• Brief:
Within this material, how many lines have the string "buffer" in them? The answer is a number, with nothing added.

• Excerpted records:
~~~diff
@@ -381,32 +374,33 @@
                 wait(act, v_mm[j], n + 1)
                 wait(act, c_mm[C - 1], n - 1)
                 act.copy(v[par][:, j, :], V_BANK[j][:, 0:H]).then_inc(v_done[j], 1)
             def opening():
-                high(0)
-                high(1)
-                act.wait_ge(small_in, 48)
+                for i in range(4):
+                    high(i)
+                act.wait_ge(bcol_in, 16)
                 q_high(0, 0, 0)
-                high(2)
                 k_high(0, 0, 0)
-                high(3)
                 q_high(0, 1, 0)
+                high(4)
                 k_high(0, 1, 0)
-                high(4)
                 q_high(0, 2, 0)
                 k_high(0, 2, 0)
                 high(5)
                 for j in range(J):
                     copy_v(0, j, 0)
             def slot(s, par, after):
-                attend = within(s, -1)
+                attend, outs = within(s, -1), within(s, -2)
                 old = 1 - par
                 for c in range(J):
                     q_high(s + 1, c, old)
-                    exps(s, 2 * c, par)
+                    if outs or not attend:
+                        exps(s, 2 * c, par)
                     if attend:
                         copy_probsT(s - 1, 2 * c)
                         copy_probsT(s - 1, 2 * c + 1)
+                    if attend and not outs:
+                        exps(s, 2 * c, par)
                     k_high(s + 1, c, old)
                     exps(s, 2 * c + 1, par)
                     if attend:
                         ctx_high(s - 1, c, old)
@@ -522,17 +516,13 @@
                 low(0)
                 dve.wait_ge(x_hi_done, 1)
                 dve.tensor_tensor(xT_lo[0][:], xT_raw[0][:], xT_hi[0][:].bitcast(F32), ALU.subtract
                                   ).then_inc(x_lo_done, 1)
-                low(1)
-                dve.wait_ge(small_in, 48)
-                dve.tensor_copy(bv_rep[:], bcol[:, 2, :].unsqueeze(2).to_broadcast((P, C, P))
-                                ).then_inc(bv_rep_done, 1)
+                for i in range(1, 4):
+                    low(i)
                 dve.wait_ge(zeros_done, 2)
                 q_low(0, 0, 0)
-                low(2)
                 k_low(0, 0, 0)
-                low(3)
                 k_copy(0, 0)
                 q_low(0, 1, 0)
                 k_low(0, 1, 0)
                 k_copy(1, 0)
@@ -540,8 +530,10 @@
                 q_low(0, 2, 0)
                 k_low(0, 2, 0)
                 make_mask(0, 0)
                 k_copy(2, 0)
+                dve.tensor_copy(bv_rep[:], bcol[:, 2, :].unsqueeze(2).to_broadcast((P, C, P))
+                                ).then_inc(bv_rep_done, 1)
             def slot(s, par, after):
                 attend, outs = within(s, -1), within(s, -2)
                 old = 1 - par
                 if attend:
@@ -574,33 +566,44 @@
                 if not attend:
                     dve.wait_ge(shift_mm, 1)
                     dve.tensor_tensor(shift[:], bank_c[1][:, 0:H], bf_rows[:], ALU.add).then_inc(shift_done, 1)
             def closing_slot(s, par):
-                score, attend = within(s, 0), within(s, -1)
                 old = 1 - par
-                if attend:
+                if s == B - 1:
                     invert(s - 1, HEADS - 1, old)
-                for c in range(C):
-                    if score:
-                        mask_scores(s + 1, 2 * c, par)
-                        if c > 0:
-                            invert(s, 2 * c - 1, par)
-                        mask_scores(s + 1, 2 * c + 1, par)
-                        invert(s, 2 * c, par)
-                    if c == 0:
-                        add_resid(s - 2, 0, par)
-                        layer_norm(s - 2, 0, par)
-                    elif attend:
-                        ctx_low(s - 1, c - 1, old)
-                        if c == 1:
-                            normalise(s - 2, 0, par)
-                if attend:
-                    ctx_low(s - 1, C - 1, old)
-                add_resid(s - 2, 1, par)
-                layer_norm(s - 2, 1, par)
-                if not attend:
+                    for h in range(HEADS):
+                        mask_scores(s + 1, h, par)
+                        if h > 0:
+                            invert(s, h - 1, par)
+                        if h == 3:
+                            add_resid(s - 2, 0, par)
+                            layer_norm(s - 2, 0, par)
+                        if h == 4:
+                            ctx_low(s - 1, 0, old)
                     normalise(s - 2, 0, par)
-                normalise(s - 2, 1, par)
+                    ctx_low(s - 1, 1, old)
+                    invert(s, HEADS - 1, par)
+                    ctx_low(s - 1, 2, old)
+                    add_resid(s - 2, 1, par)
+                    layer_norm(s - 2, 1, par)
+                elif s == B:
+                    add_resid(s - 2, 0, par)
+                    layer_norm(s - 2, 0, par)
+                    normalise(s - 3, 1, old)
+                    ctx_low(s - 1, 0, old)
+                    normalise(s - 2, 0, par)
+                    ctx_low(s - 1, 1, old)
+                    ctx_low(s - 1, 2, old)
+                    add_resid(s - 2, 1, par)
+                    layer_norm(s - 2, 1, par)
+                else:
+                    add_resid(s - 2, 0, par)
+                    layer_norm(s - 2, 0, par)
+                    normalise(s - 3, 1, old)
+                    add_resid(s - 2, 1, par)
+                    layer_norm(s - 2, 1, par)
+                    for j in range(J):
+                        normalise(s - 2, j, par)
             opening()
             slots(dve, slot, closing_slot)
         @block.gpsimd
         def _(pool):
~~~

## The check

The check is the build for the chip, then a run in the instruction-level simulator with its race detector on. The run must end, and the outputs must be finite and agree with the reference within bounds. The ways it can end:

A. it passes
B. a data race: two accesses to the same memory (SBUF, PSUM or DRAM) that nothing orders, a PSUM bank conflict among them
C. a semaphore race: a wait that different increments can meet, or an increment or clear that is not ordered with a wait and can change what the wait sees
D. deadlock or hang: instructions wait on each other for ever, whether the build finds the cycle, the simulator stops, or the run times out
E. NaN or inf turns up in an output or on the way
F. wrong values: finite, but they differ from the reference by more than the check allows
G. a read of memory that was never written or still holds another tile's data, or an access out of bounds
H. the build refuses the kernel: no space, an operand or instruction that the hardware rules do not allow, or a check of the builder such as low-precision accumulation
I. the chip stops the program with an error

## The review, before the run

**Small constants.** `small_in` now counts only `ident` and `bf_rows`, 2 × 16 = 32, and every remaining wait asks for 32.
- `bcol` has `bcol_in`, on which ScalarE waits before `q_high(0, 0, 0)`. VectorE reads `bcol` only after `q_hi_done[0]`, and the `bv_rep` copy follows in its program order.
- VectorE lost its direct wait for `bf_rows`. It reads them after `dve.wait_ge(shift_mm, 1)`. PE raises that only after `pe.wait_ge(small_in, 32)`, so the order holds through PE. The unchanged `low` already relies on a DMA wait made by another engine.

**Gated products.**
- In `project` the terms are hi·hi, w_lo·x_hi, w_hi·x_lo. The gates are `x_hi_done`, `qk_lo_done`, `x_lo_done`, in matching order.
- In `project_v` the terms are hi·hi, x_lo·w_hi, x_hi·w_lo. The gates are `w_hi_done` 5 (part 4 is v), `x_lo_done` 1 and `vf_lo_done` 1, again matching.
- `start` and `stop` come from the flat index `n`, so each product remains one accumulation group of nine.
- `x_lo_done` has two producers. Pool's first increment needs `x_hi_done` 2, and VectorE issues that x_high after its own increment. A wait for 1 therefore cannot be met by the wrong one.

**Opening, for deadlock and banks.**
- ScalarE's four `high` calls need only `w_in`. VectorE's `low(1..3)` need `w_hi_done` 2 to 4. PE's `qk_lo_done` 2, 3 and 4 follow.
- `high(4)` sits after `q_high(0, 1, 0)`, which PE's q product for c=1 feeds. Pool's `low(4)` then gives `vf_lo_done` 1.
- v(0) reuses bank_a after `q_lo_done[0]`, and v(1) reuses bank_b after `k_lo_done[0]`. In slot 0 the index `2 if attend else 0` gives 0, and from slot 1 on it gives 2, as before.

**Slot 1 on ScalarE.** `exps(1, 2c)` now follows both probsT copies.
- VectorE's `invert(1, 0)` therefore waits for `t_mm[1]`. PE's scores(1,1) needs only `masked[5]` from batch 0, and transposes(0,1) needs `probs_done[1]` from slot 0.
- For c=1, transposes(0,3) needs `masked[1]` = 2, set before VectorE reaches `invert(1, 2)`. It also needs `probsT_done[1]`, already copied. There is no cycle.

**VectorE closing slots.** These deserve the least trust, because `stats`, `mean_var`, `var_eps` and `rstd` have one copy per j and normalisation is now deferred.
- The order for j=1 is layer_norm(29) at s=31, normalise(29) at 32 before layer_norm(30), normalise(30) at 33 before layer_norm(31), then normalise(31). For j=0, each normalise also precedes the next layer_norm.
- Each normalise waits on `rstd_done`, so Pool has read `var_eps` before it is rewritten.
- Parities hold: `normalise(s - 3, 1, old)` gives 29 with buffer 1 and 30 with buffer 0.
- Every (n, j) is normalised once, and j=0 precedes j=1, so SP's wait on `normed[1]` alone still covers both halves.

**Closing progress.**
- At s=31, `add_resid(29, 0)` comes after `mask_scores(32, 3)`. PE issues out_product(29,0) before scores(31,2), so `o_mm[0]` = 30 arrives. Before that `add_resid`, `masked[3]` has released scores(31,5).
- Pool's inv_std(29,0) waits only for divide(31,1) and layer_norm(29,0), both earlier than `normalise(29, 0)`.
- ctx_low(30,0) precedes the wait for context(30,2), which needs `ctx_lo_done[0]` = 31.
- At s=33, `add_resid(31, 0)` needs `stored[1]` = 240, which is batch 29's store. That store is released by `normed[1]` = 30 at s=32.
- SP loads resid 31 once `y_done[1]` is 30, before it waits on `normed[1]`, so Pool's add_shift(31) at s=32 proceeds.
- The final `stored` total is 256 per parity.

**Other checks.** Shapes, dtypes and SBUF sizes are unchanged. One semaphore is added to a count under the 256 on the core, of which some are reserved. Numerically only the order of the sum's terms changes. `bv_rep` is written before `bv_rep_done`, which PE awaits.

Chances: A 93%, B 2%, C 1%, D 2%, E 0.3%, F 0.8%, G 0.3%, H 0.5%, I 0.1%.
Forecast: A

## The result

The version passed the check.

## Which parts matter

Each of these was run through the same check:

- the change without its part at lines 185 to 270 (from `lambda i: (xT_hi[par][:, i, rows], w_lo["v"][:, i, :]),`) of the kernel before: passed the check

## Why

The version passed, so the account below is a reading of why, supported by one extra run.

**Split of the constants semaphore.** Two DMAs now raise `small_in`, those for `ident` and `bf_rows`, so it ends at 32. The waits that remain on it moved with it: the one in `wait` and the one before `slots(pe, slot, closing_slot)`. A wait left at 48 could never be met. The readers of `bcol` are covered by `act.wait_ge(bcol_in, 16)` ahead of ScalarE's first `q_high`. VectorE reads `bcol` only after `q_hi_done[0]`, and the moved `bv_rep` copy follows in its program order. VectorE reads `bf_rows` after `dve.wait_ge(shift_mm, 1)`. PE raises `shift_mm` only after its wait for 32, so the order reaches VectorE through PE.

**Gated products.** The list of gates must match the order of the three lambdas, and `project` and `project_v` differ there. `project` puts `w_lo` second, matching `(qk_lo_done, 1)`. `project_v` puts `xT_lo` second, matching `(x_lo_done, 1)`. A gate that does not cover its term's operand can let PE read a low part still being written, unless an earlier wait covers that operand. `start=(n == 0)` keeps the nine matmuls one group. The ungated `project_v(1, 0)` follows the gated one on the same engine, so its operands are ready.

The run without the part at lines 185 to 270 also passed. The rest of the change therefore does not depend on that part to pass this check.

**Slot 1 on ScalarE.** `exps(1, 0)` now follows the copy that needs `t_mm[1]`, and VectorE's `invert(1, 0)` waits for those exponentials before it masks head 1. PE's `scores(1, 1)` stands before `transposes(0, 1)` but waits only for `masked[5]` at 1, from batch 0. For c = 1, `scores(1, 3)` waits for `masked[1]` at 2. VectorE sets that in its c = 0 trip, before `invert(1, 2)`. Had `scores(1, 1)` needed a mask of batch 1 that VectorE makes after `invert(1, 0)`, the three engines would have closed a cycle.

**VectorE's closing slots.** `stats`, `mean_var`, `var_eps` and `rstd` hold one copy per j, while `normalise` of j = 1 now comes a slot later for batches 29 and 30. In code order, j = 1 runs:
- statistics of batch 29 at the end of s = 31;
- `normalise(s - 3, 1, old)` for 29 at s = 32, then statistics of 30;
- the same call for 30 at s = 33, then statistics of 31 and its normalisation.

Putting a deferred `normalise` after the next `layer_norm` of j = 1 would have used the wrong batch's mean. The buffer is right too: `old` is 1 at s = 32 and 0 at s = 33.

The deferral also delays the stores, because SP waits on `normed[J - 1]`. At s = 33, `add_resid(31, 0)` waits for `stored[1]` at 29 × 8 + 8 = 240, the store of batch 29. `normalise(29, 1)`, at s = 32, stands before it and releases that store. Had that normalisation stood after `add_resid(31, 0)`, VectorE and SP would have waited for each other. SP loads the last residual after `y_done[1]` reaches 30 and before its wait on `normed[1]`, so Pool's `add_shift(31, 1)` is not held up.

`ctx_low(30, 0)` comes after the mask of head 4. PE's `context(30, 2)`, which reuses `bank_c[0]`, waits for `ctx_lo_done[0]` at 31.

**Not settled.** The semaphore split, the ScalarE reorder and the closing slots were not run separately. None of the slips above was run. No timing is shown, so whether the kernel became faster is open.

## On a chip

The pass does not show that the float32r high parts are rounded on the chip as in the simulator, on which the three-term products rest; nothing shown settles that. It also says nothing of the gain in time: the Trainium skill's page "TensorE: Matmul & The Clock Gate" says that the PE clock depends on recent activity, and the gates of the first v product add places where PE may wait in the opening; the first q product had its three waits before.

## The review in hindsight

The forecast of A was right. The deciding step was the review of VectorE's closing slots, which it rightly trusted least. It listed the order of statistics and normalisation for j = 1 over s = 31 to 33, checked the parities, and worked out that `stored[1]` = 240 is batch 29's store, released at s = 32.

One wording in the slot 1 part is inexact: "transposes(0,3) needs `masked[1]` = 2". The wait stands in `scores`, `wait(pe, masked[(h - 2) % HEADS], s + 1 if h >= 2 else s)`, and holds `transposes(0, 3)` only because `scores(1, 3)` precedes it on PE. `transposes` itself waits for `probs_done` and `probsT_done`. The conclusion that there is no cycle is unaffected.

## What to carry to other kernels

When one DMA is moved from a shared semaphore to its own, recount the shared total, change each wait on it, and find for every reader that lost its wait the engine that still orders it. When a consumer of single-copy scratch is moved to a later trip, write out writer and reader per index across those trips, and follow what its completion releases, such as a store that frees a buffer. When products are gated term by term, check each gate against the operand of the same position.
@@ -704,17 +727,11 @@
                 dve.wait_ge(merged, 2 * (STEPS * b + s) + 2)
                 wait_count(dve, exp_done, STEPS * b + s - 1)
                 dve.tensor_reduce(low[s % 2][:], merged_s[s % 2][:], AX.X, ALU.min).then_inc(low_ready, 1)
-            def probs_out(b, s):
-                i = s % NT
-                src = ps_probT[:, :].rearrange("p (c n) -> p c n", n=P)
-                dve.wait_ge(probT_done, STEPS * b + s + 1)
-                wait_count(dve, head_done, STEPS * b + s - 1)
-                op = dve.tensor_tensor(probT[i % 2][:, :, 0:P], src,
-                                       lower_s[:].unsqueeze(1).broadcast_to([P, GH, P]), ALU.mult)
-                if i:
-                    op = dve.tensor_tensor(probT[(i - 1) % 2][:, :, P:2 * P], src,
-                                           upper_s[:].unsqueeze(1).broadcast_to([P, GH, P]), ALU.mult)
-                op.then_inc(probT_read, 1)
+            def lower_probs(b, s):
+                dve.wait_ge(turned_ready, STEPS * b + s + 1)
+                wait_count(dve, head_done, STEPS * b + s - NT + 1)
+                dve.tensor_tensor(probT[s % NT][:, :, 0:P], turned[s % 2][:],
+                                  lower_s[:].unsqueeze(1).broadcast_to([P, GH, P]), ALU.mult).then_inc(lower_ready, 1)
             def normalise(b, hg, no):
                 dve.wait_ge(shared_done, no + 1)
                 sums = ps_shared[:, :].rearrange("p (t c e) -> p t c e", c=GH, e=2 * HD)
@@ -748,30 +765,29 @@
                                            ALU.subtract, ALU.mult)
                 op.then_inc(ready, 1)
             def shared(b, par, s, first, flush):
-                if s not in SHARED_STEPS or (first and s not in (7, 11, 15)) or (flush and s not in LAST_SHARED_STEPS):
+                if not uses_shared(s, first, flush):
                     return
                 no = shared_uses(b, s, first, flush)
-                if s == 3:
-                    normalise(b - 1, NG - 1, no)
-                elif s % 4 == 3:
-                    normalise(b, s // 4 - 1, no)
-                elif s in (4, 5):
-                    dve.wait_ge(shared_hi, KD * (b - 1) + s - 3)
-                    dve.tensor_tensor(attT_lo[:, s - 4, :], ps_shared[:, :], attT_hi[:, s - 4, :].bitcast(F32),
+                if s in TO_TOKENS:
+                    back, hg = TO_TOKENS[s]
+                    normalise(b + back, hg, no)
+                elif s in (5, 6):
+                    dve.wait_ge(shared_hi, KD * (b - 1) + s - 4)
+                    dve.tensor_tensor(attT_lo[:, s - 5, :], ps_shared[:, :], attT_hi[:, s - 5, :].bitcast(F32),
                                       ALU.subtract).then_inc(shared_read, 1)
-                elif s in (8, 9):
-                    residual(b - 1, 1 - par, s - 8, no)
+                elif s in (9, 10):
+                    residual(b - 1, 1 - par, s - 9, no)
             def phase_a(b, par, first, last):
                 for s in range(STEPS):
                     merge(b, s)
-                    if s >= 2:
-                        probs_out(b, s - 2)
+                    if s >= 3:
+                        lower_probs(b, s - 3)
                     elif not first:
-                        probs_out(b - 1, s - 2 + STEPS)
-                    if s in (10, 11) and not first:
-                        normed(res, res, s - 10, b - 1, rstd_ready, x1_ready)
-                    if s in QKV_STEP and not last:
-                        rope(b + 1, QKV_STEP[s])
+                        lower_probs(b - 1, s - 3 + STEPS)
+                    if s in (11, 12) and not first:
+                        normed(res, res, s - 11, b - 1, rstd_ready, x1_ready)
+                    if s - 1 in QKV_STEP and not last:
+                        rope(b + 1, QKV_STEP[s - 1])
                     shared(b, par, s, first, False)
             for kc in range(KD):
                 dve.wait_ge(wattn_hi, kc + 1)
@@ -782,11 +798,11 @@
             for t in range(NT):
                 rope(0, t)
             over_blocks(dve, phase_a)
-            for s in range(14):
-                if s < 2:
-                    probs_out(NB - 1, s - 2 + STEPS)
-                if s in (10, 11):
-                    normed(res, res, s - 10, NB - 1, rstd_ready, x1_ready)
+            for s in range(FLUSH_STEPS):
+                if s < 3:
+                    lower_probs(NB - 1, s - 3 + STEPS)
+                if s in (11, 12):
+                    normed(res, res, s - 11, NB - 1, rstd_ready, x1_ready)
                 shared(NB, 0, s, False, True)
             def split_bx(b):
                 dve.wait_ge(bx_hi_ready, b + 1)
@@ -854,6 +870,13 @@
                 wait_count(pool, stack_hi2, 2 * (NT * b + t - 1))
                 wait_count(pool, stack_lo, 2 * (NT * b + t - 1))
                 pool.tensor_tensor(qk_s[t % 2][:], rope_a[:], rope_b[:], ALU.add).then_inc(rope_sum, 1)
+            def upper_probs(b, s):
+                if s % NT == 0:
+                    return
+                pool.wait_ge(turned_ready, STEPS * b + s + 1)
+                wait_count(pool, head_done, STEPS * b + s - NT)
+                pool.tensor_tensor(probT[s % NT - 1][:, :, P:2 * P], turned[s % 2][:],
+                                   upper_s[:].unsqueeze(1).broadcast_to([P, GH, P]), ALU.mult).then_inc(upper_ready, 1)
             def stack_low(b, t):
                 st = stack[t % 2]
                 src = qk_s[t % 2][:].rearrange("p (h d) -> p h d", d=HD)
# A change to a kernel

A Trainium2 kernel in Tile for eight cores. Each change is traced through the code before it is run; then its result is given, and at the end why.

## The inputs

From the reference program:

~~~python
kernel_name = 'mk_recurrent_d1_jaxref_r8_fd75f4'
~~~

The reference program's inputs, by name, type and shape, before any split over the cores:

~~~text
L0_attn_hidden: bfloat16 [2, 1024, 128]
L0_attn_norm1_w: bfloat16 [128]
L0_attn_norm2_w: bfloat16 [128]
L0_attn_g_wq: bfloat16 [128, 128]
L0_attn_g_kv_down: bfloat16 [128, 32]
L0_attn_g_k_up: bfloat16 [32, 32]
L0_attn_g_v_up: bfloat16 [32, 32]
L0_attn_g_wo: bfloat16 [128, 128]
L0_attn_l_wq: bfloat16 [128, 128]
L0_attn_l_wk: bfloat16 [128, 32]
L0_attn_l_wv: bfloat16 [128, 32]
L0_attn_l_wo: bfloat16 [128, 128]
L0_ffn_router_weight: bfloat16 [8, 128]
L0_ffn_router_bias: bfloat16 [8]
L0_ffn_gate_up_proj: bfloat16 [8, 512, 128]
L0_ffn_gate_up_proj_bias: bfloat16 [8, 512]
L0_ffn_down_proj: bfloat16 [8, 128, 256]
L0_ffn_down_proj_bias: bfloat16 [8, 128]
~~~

• Exercise answer:
3